What you will do:
Copy out exactly the lines below that run from the one holding "changes for layers" to the one holding "last layer 1 P.", keeping both of those lines and no others.

Data for this task:
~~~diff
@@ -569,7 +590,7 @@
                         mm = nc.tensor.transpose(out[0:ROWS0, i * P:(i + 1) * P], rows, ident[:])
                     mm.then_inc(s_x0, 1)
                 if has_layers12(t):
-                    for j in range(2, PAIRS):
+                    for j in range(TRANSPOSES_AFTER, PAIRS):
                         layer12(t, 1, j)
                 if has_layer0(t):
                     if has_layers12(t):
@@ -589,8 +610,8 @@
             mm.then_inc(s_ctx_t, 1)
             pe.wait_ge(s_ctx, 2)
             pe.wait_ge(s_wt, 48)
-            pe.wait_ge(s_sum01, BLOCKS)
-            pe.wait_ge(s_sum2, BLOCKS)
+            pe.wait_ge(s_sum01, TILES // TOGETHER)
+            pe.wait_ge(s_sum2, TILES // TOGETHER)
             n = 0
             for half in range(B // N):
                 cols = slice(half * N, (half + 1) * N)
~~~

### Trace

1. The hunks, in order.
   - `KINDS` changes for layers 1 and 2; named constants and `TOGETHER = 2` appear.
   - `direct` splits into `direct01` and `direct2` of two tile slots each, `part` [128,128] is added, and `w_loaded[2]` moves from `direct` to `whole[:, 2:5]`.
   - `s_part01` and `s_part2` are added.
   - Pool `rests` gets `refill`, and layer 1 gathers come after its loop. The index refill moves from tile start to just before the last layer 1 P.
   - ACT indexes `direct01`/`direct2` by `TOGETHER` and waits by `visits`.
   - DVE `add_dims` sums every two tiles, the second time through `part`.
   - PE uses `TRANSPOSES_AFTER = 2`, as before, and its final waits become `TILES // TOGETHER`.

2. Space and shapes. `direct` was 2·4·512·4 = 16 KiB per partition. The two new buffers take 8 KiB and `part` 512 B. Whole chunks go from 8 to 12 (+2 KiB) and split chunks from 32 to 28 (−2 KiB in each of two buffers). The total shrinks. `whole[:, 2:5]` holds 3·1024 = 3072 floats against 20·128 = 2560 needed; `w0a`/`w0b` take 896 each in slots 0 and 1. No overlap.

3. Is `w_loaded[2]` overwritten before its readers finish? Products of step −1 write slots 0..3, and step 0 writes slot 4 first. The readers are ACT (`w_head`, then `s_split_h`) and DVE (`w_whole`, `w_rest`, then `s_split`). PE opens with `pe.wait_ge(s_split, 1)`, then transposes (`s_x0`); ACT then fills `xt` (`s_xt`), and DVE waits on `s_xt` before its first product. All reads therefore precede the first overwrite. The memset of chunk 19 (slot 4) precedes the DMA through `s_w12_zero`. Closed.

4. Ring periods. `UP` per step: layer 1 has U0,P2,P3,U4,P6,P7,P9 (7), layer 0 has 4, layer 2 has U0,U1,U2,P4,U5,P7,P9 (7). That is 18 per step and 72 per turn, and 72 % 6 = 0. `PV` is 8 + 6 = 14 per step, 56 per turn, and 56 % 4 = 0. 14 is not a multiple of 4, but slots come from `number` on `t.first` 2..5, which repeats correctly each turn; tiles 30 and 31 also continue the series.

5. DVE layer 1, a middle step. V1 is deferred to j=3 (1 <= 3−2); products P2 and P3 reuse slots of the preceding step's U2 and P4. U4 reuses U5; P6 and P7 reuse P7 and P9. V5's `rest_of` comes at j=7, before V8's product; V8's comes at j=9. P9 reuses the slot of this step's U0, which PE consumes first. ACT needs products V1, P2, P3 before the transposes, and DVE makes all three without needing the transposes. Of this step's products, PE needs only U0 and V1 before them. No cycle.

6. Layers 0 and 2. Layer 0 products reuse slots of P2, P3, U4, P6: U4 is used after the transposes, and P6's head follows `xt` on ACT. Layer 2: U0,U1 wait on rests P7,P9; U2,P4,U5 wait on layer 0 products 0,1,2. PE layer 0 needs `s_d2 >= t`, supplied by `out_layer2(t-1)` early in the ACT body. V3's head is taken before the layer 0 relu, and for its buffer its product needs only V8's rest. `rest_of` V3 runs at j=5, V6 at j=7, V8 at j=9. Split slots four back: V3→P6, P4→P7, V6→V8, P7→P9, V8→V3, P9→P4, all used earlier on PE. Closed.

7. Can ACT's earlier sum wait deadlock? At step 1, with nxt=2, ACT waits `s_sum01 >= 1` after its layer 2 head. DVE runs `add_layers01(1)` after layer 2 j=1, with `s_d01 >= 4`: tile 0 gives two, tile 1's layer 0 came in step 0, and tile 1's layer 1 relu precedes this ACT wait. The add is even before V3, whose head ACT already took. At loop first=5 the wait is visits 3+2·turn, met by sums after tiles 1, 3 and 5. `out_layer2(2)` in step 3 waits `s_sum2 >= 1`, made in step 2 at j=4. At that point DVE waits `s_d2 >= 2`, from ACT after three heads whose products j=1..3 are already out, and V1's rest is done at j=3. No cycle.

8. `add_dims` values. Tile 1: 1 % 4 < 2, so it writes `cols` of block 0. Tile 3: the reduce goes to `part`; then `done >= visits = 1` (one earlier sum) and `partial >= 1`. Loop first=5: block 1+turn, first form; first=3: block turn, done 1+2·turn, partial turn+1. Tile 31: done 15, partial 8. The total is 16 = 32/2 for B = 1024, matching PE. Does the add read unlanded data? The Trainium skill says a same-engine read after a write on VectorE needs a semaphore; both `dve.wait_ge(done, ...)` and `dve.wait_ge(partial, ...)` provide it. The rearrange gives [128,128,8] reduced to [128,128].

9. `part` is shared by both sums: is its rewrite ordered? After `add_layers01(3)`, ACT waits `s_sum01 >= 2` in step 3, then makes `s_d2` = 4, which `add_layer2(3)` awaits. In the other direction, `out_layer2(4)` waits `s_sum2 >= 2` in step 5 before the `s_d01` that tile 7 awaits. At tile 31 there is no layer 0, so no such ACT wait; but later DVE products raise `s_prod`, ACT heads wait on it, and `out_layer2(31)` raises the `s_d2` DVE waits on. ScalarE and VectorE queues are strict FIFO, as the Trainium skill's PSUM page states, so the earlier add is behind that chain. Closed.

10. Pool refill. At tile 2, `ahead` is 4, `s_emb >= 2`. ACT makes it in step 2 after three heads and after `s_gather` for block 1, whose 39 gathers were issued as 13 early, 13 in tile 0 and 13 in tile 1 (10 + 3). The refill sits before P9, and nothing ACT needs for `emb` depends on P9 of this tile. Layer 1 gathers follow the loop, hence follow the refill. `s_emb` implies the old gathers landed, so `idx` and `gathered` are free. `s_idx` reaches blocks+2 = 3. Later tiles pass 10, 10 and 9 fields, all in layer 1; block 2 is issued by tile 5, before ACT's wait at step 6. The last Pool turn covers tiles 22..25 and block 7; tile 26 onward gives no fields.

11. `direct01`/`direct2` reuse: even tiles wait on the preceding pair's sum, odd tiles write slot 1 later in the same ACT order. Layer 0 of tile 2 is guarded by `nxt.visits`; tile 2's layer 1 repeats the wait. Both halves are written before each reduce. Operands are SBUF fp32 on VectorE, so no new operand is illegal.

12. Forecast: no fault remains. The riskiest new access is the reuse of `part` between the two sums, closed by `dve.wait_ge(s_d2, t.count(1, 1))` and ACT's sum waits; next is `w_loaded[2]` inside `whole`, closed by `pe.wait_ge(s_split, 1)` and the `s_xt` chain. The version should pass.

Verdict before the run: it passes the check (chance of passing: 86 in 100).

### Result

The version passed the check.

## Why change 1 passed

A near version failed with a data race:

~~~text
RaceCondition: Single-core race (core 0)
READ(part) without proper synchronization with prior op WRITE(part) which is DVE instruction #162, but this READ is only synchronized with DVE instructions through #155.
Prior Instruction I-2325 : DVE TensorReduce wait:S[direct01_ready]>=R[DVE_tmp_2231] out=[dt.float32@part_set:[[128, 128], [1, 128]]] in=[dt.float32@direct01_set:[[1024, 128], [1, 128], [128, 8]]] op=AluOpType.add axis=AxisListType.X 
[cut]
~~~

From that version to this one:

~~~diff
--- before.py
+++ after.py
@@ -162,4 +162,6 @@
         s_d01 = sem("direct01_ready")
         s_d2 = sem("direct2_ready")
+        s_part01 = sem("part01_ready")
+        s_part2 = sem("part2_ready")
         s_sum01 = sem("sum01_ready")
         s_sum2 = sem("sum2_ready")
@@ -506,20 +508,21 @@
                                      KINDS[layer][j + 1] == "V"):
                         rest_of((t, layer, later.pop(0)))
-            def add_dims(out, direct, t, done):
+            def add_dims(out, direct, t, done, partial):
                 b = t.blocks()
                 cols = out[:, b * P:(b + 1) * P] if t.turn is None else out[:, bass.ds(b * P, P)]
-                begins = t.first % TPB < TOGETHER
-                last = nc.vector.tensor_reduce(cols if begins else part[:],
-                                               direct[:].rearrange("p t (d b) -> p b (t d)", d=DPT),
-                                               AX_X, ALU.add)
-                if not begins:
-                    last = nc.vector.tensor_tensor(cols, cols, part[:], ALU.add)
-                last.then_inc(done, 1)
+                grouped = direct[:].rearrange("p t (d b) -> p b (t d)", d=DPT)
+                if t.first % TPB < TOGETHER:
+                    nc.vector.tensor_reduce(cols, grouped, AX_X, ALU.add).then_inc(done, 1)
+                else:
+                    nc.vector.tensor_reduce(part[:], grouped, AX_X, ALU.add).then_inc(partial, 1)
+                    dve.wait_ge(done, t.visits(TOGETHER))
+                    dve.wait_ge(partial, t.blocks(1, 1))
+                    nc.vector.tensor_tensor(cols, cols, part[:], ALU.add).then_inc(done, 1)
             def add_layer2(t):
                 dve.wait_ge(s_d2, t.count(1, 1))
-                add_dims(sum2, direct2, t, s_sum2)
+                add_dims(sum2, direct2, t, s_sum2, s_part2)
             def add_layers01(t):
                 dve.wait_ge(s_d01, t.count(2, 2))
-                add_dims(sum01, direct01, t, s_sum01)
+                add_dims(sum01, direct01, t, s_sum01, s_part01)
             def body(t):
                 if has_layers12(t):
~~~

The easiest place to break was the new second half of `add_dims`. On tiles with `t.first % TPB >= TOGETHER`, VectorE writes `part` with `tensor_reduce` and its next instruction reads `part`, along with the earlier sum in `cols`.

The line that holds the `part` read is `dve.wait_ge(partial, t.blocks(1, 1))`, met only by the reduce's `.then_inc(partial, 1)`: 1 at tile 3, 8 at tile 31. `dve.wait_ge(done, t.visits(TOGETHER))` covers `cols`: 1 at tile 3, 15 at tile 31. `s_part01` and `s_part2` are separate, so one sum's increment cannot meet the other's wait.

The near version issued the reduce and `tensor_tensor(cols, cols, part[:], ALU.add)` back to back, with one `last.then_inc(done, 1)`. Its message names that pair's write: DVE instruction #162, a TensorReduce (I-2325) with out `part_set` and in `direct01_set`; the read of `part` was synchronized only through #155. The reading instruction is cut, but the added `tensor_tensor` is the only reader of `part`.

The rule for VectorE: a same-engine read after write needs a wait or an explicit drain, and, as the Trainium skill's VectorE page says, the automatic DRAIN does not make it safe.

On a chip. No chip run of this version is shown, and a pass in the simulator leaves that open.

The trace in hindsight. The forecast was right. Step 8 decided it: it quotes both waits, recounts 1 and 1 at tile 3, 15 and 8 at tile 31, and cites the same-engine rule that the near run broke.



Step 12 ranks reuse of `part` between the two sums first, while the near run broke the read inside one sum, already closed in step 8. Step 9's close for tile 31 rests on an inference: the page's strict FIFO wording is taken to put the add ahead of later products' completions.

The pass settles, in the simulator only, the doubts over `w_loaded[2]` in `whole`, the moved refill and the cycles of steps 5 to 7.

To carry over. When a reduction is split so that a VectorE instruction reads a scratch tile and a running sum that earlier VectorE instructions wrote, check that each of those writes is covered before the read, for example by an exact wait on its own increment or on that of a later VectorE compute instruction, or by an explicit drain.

Answer space:
   - `KINDS` changes for layers 1 and 2; named constants and `TOGETHER = 2` appear.
   - `direct` splits into `direct01` and `direct2` of two tile slots each, `part` [128,128] is added, and `w_loaded[2]` moves from `direct` to `whole[:, 2:5]`.
   - `s_part01` and `s_part2` are added.
   - Pool `rests` gets `refill`, and layer 1 gathers come after its loop. The index refill moves from tile start to just before the last layer 1 P.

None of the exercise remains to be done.